As she moved along the hallway, she felt almost weightless, drawn inexorably toward the room at the end, which seemed to have the gravity of an entire planet contained within its walls.
Halfway to the guest bedroom, Minette was halted by a vivid memory: the Maserati fishtailing at high speed, the back end jumping a curb, the car airborne, slamming into the oak, rebounding with the violence of the impact. Shaken, she tries the front passenger door, surprised to find it still works. She gets out, stumbles a few feet from the vehicle before regaining her balance, and turns.… The rear passenger-side door is crumpled like cardboard, jammed into the backseat; beyond the cocked and glassless window, Glynis’s face rises moon-white, and blood sprays on her breath when she screams.

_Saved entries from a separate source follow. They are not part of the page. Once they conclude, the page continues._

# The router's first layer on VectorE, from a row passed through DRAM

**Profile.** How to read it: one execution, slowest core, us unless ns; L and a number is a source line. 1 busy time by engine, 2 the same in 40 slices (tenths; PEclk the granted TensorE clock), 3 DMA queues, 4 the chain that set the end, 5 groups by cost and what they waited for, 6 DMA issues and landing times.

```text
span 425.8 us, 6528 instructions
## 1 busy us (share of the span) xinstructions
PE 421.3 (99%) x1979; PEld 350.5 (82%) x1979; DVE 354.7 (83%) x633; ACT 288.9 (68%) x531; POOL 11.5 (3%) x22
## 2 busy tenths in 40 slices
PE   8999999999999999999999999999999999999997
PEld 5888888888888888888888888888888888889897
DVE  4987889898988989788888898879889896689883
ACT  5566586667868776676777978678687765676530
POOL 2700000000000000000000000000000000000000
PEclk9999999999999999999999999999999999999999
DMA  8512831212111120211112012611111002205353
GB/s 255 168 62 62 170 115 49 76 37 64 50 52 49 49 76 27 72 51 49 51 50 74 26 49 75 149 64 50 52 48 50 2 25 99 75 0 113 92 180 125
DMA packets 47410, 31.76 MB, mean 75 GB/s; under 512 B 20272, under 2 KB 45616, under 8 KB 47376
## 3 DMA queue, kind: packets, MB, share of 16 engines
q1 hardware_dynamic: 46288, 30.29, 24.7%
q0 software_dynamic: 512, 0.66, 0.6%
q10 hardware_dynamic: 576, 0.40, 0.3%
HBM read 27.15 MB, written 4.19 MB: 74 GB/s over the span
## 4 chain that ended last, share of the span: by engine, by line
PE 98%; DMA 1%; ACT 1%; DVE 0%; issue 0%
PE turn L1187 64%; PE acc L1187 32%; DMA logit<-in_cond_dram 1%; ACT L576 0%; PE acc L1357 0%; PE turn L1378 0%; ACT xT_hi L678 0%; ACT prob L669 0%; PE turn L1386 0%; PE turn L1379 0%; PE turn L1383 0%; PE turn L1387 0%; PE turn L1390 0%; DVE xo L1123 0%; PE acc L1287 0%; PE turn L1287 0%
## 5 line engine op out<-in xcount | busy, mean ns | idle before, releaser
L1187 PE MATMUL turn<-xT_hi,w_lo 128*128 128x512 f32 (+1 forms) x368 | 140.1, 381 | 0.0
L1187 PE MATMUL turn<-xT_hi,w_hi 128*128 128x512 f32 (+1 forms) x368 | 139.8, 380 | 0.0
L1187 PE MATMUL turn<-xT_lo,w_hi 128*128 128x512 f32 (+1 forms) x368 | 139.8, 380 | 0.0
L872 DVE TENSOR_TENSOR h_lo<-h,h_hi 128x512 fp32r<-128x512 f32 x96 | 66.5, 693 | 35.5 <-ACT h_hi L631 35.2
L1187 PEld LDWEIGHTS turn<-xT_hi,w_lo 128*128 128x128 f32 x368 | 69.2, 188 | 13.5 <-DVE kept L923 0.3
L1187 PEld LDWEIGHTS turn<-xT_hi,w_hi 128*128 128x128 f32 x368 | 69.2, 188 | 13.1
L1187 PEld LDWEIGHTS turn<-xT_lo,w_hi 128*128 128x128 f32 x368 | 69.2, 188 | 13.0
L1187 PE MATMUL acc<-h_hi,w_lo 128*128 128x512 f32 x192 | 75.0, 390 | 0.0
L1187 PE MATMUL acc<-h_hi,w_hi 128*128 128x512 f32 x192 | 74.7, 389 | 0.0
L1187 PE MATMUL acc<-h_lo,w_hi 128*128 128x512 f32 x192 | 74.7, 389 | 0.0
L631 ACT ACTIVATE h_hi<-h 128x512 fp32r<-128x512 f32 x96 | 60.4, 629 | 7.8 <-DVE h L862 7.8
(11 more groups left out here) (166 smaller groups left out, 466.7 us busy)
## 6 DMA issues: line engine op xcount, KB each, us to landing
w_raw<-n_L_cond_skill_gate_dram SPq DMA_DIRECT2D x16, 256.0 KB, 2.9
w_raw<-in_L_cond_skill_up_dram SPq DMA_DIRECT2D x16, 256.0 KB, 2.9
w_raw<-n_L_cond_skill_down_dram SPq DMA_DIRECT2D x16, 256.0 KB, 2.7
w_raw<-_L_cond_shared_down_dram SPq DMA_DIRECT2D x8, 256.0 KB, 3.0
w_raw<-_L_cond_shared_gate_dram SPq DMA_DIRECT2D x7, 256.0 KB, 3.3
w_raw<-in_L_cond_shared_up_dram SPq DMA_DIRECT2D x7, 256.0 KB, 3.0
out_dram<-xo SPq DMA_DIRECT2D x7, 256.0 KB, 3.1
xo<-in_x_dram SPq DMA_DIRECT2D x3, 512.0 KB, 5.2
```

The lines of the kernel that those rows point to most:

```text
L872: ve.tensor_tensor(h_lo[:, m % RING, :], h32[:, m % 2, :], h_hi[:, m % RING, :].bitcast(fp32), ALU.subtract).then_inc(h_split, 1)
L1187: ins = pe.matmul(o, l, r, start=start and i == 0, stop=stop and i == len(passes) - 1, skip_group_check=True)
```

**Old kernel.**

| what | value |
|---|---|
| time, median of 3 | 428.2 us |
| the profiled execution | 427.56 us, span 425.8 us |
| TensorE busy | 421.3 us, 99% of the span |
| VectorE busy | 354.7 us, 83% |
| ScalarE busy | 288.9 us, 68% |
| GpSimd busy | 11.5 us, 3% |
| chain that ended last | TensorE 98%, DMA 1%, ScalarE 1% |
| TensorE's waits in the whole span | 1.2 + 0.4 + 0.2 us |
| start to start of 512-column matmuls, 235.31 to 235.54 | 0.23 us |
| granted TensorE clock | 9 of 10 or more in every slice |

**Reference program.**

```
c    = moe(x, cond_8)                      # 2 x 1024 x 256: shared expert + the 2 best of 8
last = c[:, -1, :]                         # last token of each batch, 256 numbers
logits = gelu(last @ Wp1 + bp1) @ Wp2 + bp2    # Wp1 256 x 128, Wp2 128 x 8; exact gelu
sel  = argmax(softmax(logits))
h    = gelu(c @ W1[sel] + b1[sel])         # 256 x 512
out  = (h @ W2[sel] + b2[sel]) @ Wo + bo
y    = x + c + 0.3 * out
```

Minette stands trembling in the hallway, wondering why this horrendous memory should recur to her now in such graphic detail.
Something was wrong with her. She wasn’t herself, moving past perplexity toward a frightening bewilderment.
She was also moving along the hall again. The guest-room door. She opened it. Stepped into the room. She flipped the light switch.
The bedclothes were tangled and spilling off the mattress. Someone had slept here last night.
Other signs of a visitor were to the right of the door: carpet stains and small pieces of debris. In the deep-pile forest-green carpet, the stains appeared black. Although the debris resisted identification, Minette became queasy at the sight of it, and she looked away.